▸ **Problem description**:
Copy the entries below in full, keeping them exactly as they are.

(Items from a data source)
========================================================================
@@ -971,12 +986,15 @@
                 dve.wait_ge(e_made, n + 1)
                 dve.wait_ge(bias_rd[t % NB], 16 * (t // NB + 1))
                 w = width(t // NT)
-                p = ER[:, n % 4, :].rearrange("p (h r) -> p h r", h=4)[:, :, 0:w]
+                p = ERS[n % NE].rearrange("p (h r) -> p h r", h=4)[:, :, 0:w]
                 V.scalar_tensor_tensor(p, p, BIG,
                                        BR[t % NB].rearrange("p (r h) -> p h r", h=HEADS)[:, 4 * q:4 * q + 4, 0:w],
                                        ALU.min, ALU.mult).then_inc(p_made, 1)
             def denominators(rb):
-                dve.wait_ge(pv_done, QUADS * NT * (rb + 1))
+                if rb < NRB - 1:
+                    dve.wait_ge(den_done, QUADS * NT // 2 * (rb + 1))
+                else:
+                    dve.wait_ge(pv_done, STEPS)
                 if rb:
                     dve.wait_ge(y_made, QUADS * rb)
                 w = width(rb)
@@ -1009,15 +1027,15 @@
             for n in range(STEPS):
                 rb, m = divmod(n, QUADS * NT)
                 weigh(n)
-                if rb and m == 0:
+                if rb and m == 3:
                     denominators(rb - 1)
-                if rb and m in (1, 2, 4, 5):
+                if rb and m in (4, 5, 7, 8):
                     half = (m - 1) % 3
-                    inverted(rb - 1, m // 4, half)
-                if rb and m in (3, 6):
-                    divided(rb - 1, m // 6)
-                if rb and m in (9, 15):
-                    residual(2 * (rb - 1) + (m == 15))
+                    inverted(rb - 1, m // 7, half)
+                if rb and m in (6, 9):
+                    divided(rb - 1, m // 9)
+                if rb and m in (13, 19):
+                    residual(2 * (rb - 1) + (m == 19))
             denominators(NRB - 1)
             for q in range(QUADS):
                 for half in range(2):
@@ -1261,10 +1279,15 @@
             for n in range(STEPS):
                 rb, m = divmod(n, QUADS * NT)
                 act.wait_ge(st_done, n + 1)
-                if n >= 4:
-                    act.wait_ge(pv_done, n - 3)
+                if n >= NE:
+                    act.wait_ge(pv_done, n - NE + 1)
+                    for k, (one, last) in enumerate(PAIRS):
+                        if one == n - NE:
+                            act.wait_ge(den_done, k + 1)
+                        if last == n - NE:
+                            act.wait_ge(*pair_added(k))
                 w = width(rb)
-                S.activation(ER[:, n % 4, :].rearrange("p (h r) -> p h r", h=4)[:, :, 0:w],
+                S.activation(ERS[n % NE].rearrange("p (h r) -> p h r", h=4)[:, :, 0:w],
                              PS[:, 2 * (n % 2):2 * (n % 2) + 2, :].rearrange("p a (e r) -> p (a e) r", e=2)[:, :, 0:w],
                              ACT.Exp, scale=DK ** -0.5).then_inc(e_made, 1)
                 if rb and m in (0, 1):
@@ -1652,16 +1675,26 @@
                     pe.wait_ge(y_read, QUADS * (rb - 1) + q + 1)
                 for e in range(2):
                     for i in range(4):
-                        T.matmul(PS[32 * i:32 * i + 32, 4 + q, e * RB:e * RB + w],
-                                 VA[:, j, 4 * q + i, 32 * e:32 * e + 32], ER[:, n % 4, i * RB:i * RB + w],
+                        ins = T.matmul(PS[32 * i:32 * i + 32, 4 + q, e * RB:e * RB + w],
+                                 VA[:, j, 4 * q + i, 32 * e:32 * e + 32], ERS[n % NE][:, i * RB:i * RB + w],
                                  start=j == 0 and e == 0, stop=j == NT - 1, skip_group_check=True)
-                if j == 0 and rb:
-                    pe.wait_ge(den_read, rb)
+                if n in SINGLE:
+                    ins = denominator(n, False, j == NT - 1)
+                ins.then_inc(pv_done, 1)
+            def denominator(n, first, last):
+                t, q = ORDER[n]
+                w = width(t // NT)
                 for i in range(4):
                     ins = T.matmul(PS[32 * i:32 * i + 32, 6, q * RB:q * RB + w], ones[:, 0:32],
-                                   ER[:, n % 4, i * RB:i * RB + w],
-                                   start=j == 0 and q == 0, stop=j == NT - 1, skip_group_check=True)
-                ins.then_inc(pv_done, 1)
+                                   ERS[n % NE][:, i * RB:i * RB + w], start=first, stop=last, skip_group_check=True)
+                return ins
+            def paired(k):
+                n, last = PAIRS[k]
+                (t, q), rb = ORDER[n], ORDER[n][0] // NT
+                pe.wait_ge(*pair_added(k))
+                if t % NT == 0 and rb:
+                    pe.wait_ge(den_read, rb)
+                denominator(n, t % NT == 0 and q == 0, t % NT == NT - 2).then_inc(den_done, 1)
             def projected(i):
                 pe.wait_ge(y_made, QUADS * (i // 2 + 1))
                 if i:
========================================================================
▸ **Task response**:
@@ -971,12 +986,15 @@
                 dve.wait_ge(e_made, n + 1)
                 dve.wait_ge(bias_rd[t % NB], 16 * (t // NB + 1))
                 w = width(t // NT)
-                p = ER[:, n % 4, :].rearrange("p (h r) -> p h r", h=4)[:, :, 0:w]
+                p = ERS[n % NE].rearrange("p (h r) -> p h r", h=4)[:, :, 0:w]
                 V.scalar_tensor_tensor(p, p, BIG,
                                        BR[t % NB].rearrange("p (r h) -> p h r", h=HEADS)[:, 4 * q:4 * q + 4, 0:w],
                                        ALU.min, ALU.mult).then_inc(p_made, 1)
             def denominators(rb):
-                dve.wait_ge(pv_done, QUADS * NT * (rb + 1))
+                if rb < NRB - 1:
+                    dve.wait_ge(den_done, QUADS * NT // 2 * (rb + 1))
+                else:
+                    dve.wait_ge(pv_done, STEPS)
                 if rb:
                     dve.wait_ge(y_made, QUADS * rb)
                 w = width(rb)
@@ -1009,15 +1027,15 @@
             for n in range(STEPS):
                 rb, m = divmod(n, QUADS * NT)
                 weigh(n)
-                if rb and m == 0:
+                if rb and m == 3:
                     denominators(rb - 1)
-                if rb and m in (1, 2, 4, 5):
+                if rb and m in (4, 5, 7, 8):
                     half = (m - 1) % 3
-                    inverted(rb - 1, m // 4, half)
-                if rb and m in (3, 6):
-                    divided(rb - 1, m // 6)
-                if rb and m in (9, 15):
-                    residual(2 * (rb - 1) + (m == 15))
+                    inverted(rb - 1, m // 7, half)
+                if rb and m in (6, 9):
+                    divided(rb - 1, m // 9)
+                if rb and m in (13, 19):
+                    residual(2 * (rb - 1) + (m == 19))
             denominators(NRB - 1)
             for q in range(QUADS):
                 for half in range(2):
@@ -1261,10 +1279,15 @@
             for n in range(STEPS):
                 rb, m = divmod(n, QUADS * NT)
                 act.wait_ge(st_done, n + 1)
-                if n >= 4:
-                    act.wait_ge(pv_done, n - 3)
+                if n >= NE:
+                    act.wait_ge(pv_done, n - NE + 1)
+                    for k, (one, last) in enumerate(PAIRS):
+                        if one == n - NE:
+                            act.wait_ge(den_done, k + 1)
+                        if last == n - NE:
+                            act.wait_ge(*pair_added(k))
                 w = width(rb)
-                S.activation(ER[:, n % 4, :].rearrange("p (h r) -> p h r", h=4)[:, :, 0:w],
+                S.activation(ERS[n % NE].rearrange("p (h r) -> p h r", h=4)[:, :, 0:w],
                              PS[:, 2 * (n % 2):2 * (n % 2) + 2, :].rearrange("p a (e r) -> p (a e) r", e=2)[:, :, 0:w],
                              ACT.Exp, scale=DK ** -0.5).then_inc(e_made, 1)
                 if rb and m in (0, 1):
@@ -1652,16 +1675,26 @@
                     pe.wait_ge(y_read, QUADS * (rb - 1) + q + 1)
                 for e in range(2):
                     for i in range(4):
-                        T.matmul(PS[32 * i:32 * i + 32, 4 + q, e * RB:e * RB + w],
-                                 VA[:, j, 4 * q + i, 32 * e:32 * e + 32], ER[:, n % 4, i * RB:i * RB + w],
+                        ins = T.matmul(PS[32 * i:32 * i + 32, 4 + q, e * RB:e * RB + w],
+                                 VA[:, j, 4 * q + i, 32 * e:32 * e + 32], ERS[n % NE][:, i * RB:i * RB + w],
                                  start=j == 0 and e == 0, stop=j == NT - 1, skip_group_check=True)
-                if j == 0 and rb:
-                    pe.wait_ge(den_read, rb)
+                if n in SINGLE:
+                    ins = denominator(n, False, j == NT - 1)
+                ins.then_inc(pv_done, 1)
+            def denominator(n, first, last):
+                t, q = ORDER[n]
+                w = width(t // NT)
                 for i in range(4):
                     ins = T.matmul(PS[32 * i:32 * i + 32, 6, q * RB:q * RB + w], ones[:, 0:32],
-                                   ER[:, n % 4, i * RB:i * RB + w],
-                                   start=j == 0 and q == 0, stop=j == NT - 1, skip_group_check=True)
-                ins.then_inc(pv_done, 1)
+                                   ERS[n % NE][:, i * RB:i * RB + w], start=first, stop=last, skip_group_check=True)
+                return ins
+            def paired(k):
+                n, last = PAIRS[k]
+                (t, q), rb = ORDER[n], ORDER[n][0] // NT
+                pe.wait_ge(*pair_added(k))
+                if t % NT == 0 and rb:
+                    pe.wait_ge(den_read, rb)
+                denominator(n, t % NT == 0 and q == 0, t % NT == NT - 2).then_inc(den_done, 1)
             def projected(i):
                 pe.wait_ge(y_made, QUADS * (i // 2 + 1))
                 if i:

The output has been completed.